Work to be completed — Could you return the lines below exactly, from the first line up to and including the line that holds "at Bq (1024"?

Information supplied —

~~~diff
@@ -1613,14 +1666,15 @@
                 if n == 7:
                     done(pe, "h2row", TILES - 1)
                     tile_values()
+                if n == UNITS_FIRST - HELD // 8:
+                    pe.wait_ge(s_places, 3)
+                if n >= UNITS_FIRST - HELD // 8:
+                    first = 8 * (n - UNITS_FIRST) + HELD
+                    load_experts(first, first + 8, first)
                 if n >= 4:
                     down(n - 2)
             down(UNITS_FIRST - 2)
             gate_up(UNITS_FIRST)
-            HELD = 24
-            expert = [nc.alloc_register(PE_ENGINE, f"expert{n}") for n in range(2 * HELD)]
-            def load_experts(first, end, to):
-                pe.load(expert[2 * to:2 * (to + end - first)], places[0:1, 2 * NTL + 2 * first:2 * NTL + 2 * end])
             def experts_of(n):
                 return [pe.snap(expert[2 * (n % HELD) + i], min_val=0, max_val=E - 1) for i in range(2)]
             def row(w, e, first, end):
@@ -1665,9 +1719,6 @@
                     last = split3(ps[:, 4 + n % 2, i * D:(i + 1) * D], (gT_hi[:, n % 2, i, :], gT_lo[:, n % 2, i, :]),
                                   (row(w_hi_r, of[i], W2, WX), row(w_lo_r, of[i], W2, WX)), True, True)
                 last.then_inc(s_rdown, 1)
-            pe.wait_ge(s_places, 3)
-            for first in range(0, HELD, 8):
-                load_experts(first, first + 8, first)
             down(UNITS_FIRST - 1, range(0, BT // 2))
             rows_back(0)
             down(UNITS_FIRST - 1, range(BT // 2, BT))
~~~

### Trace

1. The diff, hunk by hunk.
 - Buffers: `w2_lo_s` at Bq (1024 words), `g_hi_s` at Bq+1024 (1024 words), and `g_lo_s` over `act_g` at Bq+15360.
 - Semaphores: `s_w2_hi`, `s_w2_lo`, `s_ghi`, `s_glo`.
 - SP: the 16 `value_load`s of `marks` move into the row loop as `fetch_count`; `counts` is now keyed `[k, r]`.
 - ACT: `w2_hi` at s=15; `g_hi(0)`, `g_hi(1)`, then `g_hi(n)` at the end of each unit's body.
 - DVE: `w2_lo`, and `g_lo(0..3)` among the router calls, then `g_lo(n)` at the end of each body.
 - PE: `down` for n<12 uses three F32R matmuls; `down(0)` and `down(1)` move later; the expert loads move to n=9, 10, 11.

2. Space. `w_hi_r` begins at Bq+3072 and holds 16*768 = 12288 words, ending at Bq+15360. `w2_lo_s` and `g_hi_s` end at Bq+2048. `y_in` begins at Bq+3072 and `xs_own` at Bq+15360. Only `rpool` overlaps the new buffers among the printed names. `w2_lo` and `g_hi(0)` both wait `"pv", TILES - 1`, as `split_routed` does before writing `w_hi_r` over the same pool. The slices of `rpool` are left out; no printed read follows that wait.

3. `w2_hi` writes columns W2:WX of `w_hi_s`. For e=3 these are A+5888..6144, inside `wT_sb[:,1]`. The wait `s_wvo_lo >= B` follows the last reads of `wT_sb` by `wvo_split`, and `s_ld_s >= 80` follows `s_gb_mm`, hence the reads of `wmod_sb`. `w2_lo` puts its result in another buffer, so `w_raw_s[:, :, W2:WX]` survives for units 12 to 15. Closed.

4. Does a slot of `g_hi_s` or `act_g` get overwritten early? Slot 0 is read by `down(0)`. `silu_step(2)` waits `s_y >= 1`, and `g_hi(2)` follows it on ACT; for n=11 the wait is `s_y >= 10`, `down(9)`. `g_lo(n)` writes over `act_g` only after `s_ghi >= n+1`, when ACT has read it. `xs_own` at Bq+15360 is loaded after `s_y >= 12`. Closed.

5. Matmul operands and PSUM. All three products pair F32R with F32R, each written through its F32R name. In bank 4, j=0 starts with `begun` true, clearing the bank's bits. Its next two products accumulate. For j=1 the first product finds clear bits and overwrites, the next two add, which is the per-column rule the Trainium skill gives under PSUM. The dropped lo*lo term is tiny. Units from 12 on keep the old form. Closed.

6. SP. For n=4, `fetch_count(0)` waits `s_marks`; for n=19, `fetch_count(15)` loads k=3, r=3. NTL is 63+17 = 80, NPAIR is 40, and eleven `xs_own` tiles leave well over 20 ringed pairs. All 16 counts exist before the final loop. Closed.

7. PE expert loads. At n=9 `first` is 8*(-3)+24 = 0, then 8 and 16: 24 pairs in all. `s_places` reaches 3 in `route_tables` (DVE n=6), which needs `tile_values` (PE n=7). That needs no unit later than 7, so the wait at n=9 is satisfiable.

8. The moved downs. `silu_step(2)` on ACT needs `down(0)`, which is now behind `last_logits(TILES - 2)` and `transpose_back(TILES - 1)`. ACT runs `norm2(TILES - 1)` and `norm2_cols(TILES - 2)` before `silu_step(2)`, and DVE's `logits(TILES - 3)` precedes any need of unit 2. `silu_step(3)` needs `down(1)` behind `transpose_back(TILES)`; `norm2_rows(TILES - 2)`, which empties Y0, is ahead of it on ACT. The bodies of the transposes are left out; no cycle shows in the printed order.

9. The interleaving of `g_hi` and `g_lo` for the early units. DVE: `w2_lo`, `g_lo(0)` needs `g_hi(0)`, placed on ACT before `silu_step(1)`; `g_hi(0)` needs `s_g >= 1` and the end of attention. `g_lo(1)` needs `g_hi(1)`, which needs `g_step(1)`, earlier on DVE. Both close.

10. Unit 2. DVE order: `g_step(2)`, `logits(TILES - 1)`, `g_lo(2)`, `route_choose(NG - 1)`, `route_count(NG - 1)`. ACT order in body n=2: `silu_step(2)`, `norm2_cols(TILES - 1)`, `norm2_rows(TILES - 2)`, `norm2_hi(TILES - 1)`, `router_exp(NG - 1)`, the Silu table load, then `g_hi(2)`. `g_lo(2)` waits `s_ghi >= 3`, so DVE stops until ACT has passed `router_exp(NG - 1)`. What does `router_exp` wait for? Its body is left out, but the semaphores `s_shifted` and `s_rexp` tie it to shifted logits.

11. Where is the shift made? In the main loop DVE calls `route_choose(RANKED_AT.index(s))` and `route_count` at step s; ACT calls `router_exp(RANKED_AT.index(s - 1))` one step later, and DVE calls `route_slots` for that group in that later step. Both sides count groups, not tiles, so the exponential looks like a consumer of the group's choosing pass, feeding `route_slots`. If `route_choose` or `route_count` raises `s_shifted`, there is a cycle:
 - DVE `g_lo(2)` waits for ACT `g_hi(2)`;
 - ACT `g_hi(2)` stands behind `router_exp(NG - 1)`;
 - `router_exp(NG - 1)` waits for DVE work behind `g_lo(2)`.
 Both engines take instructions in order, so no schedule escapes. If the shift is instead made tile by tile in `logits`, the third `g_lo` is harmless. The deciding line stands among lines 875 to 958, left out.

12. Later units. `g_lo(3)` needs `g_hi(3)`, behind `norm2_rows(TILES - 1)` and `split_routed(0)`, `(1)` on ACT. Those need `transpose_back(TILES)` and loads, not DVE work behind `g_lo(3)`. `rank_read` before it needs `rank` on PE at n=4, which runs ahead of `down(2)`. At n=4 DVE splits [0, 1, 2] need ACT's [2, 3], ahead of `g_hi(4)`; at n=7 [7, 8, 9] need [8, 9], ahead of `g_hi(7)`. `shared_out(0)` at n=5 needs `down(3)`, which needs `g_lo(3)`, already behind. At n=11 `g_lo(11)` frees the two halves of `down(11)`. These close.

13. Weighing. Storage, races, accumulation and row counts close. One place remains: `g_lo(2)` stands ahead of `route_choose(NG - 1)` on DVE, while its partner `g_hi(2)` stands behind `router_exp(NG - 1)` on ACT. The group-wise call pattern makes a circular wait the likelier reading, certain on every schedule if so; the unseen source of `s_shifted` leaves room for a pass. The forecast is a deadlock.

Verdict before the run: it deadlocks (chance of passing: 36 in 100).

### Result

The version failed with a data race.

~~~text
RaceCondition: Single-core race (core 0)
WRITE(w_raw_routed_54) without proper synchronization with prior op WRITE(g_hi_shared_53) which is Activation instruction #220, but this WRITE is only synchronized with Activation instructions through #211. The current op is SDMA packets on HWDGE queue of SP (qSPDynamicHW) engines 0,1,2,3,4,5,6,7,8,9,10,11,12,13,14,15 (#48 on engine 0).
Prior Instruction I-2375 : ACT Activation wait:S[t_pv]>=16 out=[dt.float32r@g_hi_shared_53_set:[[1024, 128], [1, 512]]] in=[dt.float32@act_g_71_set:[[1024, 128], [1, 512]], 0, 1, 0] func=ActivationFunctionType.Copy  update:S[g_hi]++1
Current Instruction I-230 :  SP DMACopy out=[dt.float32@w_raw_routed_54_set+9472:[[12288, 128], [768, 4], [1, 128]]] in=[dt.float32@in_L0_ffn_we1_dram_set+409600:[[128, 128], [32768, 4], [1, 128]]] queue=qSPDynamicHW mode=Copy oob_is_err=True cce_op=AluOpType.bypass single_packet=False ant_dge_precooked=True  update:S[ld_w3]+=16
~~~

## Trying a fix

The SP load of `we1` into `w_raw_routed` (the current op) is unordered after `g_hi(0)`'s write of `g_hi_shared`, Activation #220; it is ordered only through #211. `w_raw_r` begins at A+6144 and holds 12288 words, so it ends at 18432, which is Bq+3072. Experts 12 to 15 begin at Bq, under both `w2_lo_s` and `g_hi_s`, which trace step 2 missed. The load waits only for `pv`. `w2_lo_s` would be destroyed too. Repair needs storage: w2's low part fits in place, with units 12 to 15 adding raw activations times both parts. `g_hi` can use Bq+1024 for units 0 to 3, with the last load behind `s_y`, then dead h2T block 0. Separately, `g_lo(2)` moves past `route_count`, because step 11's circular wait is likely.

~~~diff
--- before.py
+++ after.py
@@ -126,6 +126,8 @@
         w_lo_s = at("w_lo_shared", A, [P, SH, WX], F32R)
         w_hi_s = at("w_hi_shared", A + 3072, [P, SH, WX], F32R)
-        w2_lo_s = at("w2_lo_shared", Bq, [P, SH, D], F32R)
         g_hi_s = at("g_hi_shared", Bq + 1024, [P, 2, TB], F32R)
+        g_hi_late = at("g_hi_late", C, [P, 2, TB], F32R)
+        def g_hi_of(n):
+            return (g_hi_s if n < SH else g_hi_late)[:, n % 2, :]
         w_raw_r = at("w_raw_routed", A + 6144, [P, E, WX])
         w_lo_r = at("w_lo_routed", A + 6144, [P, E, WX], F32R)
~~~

Answer box —
~~~diff
@@ -1613,14 +1666,15 @@
                 if n == 7:
                     done(pe, "h2row", TILES - 1)
                     tile_values()
+                if n == UNITS_FIRST - HELD // 8:
+                    pe.wait_ge(s_places, 3)
+                if n >= UNITS_FIRST - HELD // 8:
+                    first = 8 * (n - UNITS_FIRST) + HELD
+                    load_experts(first, first + 8, first)
                 if n >= 4:
                     down(n - 2)
             down(UNITS_FIRST - 2)
             gate_up(UNITS_FIRST)
-            HELD = 24
-            expert = [nc.alloc_register(PE_ENGINE, f"expert{n}") for n in range(2 * HELD)]
-            def load_experts(first, end, to):
-                pe.load(expert[2 * to:2 * (to + end - first)], places[0:1, 2 * NTL + 2 * first:2 * NTL + 2 * end])
             def experts_of(n):
                 return [pe.snap(expert[2 * (n % HELD) + i], min_val=0, max_val=E - 1) for i in range(2)]
             def row(w, e, first, end):
@@ -1665,9 +1719,6 @@
                     last = split3(ps[:, 4 + n % 2, i * D:(i + 1) * D], (gT_hi[:, n % 2, i, :], gT_lo[:, n % 2, i, :]),
                                   (row(w_hi_r, of[i], W2, WX), row(w_lo_r, of[i], W2, WX)), True, True)
                 last.then_inc(s_rdown, 1)
-            pe.wait_ge(s_places, 3)
-            for first in range(0, HELD, 8):
-                load_experts(first, first + 8, first)
             down(UNITS_FIRST - 1, range(0, BT // 2))
             rows_back(0)
             down(UNITS_FIRST - 1, range(BT // 2, BT))
~~~

### Trace

1. The diff, hunk by hunk.
 - Buffers: `w2_lo_s` at Bq (1024 words), `g_hi_s` at Bq+1024 (1024 words), and `g_lo_s` over `act_g` at Bq+15360.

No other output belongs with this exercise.